The common pattern to achieve what you want is to actually perform it in the opposite direction: provide an implicit conversion from T to the template and only define the operator for the template.
template <typename T>
struct test {
T m_var;
test( T const & t ) : m_var(t) {} // implicit conversion
test& operator+=( T const & rhs ) {
m_var += rhs.m_var;
}
friend test operator+( test lhs, test const & rhs ) { // *
return lhs += rhs;
}
};
// * friend only to allow us to define it inside the class declaration
A couple of details on the idiom: operator+ is declared as friend only to allow us to define a free function inside the class curly braces. This has some advantages when it comes to lookup for the compiler, as it will only consider that operator if either one of the arguments is already a test.
Since the constructor is implicit, a call test<int> a(0); test<int> b = a + 5; will be converted into the equivalent of test<int> b( a + test<int>(5) ); Conversely if you switch to 5 + a.
The operator+ is implemented in terms of operator+=, in a one-liner by taking the first argument by value. If the operator was any more complex this would have the advantage of providing both operators with a single implementation.
The issue with your operator+ is you have 3 template parameters, one for the return type as well as the cast, but there is no way for the compiler to automatically resolve that parameter.
You are also committing a few evils there with casts.
You can take advantage of the that if you define operator+ as a free template function in your namespace it will only have effect for types defined in that namespace.
Within your namespace therefore I will define, using just T and U
template< typename T >
T operator+( const T & t1, const T& t2 )
{
T t( t1 );
t += t2; // defined within T in your namespace
return t;
}
template< typename T, typename U >
T operator+( const T& t, const U& u )
{
return t + T(u);
}
template< typename T, typename U >
T operator+( const U& u, const T& t )
{
return T(u) + t;
}
a + b in general is not covered by this template unless one of the types of a and b is in the namespace where the template was defined.
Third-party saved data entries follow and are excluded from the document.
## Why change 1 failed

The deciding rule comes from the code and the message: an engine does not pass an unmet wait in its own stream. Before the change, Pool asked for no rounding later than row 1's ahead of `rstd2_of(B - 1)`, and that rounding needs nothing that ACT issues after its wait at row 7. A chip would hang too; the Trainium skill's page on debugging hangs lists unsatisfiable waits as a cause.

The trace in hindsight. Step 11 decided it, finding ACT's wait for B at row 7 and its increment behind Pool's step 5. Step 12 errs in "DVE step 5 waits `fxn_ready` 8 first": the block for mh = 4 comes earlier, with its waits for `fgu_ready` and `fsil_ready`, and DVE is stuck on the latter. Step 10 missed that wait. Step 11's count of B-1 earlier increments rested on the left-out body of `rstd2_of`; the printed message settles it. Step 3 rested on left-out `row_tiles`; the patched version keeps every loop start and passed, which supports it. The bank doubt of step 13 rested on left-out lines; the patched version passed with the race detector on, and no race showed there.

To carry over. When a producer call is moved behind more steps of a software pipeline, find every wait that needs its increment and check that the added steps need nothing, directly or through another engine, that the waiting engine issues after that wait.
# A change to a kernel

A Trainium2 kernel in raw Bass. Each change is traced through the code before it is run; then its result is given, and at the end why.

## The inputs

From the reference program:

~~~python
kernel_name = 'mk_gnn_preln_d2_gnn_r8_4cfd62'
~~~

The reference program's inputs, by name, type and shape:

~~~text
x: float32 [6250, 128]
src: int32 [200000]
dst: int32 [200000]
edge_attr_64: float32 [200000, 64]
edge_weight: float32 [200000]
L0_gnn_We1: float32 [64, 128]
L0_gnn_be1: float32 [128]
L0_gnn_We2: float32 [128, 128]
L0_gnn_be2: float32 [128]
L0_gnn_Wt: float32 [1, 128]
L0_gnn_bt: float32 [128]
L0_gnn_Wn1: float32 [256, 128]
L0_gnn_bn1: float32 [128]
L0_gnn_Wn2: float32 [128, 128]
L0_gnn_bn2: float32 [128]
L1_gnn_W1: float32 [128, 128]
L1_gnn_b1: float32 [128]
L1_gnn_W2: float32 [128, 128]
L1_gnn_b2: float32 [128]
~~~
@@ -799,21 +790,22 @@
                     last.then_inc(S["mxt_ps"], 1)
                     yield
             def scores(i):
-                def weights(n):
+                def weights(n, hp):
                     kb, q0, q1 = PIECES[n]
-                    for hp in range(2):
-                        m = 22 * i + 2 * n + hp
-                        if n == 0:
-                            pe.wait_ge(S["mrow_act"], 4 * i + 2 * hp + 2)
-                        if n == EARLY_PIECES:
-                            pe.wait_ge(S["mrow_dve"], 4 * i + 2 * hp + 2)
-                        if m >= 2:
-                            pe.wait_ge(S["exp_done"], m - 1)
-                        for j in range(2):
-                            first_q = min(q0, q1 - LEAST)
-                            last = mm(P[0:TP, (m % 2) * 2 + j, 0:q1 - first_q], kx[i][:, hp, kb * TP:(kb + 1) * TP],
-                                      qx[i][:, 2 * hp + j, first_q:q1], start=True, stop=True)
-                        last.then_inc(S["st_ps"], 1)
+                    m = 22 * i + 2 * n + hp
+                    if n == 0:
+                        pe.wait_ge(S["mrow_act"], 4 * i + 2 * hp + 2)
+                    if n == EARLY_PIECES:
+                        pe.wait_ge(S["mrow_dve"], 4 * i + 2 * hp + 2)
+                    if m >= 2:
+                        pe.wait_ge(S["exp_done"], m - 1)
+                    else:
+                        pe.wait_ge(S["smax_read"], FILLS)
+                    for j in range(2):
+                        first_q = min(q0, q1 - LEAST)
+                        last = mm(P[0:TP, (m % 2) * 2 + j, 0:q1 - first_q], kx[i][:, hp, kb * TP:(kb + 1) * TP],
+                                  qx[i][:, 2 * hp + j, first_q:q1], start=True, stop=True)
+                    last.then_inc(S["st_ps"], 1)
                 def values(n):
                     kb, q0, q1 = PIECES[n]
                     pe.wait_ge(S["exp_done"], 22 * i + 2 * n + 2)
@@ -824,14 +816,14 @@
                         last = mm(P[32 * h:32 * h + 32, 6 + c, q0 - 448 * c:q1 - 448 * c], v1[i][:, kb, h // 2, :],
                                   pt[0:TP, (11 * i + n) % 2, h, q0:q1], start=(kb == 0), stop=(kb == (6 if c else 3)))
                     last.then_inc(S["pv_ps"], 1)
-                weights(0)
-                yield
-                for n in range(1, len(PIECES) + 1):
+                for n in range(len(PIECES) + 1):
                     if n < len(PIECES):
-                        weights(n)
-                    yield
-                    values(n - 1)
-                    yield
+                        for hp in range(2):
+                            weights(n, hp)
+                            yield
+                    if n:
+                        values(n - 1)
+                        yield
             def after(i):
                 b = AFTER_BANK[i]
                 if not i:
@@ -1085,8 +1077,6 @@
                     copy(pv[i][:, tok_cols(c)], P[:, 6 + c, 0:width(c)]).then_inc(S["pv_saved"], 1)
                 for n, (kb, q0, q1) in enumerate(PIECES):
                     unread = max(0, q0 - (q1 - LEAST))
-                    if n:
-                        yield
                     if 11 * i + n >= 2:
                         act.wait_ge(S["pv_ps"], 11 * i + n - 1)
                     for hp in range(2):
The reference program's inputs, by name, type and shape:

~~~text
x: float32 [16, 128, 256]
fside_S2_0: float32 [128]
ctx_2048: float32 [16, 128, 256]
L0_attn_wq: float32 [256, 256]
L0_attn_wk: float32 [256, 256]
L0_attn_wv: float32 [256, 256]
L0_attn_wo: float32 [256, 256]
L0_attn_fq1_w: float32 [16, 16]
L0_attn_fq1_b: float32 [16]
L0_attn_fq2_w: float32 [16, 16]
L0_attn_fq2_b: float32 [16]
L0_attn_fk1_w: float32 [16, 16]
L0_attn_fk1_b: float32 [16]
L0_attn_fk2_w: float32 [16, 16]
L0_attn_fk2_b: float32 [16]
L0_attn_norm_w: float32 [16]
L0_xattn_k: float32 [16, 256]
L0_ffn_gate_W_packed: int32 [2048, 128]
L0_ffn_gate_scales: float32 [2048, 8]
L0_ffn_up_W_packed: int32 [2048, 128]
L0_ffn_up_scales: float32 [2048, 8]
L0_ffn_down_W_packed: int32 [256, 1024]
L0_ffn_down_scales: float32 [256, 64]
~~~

You should not overload op+ for unrelated types that you know nothing about – this can break perfectly working code that already exists. You should involve your class as at least one of the parameters to the op+ overload.
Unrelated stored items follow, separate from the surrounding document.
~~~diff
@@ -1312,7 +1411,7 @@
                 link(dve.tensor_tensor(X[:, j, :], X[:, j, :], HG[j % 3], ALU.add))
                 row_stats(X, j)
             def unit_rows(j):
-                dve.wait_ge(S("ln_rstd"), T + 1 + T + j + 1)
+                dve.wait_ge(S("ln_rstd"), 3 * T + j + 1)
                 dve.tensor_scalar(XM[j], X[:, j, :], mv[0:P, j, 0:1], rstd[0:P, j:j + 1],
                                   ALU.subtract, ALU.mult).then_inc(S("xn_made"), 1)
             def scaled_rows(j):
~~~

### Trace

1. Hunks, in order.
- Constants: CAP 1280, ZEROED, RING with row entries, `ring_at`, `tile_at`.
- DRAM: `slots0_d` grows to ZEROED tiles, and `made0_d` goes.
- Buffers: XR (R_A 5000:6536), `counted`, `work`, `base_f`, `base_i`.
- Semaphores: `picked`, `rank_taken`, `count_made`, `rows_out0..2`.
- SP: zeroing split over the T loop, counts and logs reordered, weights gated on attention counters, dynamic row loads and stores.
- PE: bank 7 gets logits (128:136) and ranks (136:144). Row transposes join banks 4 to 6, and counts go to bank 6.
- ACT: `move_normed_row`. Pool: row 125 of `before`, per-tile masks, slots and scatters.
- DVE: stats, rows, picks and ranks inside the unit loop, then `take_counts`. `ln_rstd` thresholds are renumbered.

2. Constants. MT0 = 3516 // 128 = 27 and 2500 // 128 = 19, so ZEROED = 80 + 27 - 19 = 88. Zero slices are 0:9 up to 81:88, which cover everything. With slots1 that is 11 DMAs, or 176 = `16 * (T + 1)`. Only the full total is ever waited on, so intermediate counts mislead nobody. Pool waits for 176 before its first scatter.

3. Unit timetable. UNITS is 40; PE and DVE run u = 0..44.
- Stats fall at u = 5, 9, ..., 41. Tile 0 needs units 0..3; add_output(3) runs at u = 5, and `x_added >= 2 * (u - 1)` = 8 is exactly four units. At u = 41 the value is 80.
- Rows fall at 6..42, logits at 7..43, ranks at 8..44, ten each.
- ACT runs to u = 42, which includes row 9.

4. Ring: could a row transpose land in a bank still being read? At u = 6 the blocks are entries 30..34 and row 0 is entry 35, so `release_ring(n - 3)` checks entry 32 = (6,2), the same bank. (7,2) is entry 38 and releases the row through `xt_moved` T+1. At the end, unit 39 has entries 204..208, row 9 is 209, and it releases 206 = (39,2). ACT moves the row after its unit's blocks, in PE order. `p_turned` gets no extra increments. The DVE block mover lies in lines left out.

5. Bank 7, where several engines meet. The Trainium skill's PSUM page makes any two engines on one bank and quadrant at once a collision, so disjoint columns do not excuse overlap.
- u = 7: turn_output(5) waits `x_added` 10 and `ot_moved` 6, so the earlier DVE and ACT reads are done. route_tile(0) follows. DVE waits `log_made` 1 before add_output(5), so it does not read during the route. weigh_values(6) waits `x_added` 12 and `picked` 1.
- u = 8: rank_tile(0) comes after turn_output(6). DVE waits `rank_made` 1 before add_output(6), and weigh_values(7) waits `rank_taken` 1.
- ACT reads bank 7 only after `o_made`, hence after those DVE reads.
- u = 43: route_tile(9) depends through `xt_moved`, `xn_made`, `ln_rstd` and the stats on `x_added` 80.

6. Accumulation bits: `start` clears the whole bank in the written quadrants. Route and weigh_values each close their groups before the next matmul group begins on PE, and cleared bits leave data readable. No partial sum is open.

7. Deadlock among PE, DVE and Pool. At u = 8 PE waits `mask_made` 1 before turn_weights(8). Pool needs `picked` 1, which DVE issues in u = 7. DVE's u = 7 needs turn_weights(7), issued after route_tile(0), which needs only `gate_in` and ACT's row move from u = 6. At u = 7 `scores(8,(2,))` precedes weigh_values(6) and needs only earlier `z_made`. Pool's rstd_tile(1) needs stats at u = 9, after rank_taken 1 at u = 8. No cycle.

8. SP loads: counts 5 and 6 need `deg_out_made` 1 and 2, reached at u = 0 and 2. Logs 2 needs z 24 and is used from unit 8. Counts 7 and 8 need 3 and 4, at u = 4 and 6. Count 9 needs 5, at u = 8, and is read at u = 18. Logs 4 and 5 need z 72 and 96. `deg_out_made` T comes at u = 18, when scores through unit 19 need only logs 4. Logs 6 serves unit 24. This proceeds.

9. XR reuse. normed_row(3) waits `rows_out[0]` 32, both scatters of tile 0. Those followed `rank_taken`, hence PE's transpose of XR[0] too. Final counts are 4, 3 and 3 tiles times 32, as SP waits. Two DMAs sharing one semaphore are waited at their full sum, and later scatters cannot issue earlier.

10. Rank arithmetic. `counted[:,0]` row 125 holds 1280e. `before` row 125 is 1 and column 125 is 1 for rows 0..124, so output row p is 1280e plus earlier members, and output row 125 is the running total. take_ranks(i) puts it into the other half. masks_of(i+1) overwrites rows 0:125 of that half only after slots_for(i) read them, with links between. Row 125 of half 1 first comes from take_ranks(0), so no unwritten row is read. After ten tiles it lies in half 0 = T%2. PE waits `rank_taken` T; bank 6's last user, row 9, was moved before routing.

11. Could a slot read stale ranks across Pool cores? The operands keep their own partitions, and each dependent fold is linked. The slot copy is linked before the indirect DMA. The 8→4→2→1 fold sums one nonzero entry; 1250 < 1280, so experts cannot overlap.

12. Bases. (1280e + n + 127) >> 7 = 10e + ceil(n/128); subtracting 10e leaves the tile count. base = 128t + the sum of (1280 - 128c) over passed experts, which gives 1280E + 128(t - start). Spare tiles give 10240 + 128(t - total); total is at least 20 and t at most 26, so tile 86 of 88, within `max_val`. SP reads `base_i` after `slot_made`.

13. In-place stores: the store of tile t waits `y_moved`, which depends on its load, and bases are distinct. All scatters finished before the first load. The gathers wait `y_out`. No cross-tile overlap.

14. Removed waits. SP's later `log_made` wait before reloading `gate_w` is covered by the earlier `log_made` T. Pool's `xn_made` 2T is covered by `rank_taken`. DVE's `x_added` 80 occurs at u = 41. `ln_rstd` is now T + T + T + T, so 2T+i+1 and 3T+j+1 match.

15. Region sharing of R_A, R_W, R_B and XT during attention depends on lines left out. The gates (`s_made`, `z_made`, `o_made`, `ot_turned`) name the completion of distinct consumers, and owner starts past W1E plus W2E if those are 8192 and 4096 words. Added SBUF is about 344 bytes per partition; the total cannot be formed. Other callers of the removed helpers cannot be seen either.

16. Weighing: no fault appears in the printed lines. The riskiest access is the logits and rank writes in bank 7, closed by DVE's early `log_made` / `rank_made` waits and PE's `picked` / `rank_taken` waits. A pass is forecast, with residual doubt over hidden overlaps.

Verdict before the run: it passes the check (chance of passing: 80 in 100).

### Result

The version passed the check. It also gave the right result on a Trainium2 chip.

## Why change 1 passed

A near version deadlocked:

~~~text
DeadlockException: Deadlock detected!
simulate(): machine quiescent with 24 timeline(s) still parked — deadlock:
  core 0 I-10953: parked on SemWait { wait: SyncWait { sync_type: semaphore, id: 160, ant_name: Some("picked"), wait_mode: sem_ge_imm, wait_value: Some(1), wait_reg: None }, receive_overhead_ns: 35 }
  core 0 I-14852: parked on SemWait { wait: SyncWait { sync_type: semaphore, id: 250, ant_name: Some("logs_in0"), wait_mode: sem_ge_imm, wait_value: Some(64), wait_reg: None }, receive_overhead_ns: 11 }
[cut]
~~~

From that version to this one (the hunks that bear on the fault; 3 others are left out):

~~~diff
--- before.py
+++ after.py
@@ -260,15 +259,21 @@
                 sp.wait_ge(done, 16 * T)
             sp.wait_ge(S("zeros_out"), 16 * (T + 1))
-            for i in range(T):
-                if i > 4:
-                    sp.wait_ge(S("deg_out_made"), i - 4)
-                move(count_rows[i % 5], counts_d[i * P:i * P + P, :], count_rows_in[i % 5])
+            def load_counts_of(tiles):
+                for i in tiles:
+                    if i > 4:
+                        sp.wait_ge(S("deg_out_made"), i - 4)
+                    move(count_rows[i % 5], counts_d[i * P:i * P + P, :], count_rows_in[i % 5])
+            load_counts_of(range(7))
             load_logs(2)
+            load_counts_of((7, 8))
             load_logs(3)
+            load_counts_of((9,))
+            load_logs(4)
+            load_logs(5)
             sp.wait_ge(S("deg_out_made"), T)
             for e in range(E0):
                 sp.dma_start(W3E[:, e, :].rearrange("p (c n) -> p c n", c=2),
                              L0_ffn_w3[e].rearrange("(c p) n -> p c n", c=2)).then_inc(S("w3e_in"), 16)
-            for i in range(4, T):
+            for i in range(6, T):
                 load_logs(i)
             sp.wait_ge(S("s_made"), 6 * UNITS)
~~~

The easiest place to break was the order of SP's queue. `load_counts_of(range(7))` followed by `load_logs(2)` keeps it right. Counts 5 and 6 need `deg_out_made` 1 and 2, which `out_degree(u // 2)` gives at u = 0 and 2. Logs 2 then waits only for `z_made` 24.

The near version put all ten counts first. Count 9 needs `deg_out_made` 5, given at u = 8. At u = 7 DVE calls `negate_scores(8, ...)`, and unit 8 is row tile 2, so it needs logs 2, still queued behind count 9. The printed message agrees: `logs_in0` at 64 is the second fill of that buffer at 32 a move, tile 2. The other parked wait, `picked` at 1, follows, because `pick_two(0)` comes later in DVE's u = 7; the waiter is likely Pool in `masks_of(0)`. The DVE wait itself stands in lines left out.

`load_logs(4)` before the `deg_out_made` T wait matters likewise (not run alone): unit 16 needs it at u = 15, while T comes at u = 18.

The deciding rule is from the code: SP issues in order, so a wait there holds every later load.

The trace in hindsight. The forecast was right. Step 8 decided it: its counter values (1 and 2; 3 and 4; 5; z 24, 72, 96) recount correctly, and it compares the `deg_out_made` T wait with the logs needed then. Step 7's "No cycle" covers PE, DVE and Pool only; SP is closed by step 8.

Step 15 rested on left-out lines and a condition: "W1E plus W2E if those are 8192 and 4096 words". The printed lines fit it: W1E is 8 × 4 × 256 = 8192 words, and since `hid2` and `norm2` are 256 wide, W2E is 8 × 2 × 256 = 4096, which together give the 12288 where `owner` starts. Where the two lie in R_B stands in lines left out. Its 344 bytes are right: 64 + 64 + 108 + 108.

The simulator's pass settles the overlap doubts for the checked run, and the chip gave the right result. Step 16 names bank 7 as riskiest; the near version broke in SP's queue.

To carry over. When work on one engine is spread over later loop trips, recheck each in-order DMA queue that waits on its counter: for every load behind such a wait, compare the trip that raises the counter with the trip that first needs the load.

If you don't want an implicit conversion from T to A<T>, then I would just write out the overloads. This is the clearest code, and isn't long at all, if you follow the "# to #=" overloading pattern:
template<class T>
struct A {
explicit A(T);
A& operator+=(A const &other) {
m_var += other.m_var;
// This could be much longer, but however long it is doesn't change
// the length of the below overloads.
return *this;
}
A& operator+=(T const &other) {
*this += A(other);
return *this;
}
friend A operator+(A a, A const &b) {
a += b;
return a;
}
friend A operator+(A a, T const &b) {
a += A(b);
return a;
}
friend A operator+(T const &a, A b) {
b += A(a);
return b;
}
private:
T m_var;
};
C++0x solution
template <class T>
class A
{
private:
T m_var;
public:
operator T () const { return m_var; }
A(T x): m_var(x){}
};
template<class T,class U, class V>
auto operator+ (const U& r_var1, const V& r_var2) -> decltype(r_var1+r_var2)
{
return (r_var1 + r_var2 );
}
int main(){
A<int> a(5);
a = a+10;
a = 10 + a;
}
Unfortunately changing template<class T,class U, class V> to template<class U, class V> invokes segmentation fault on gcc 4.5.1. I have no idea why?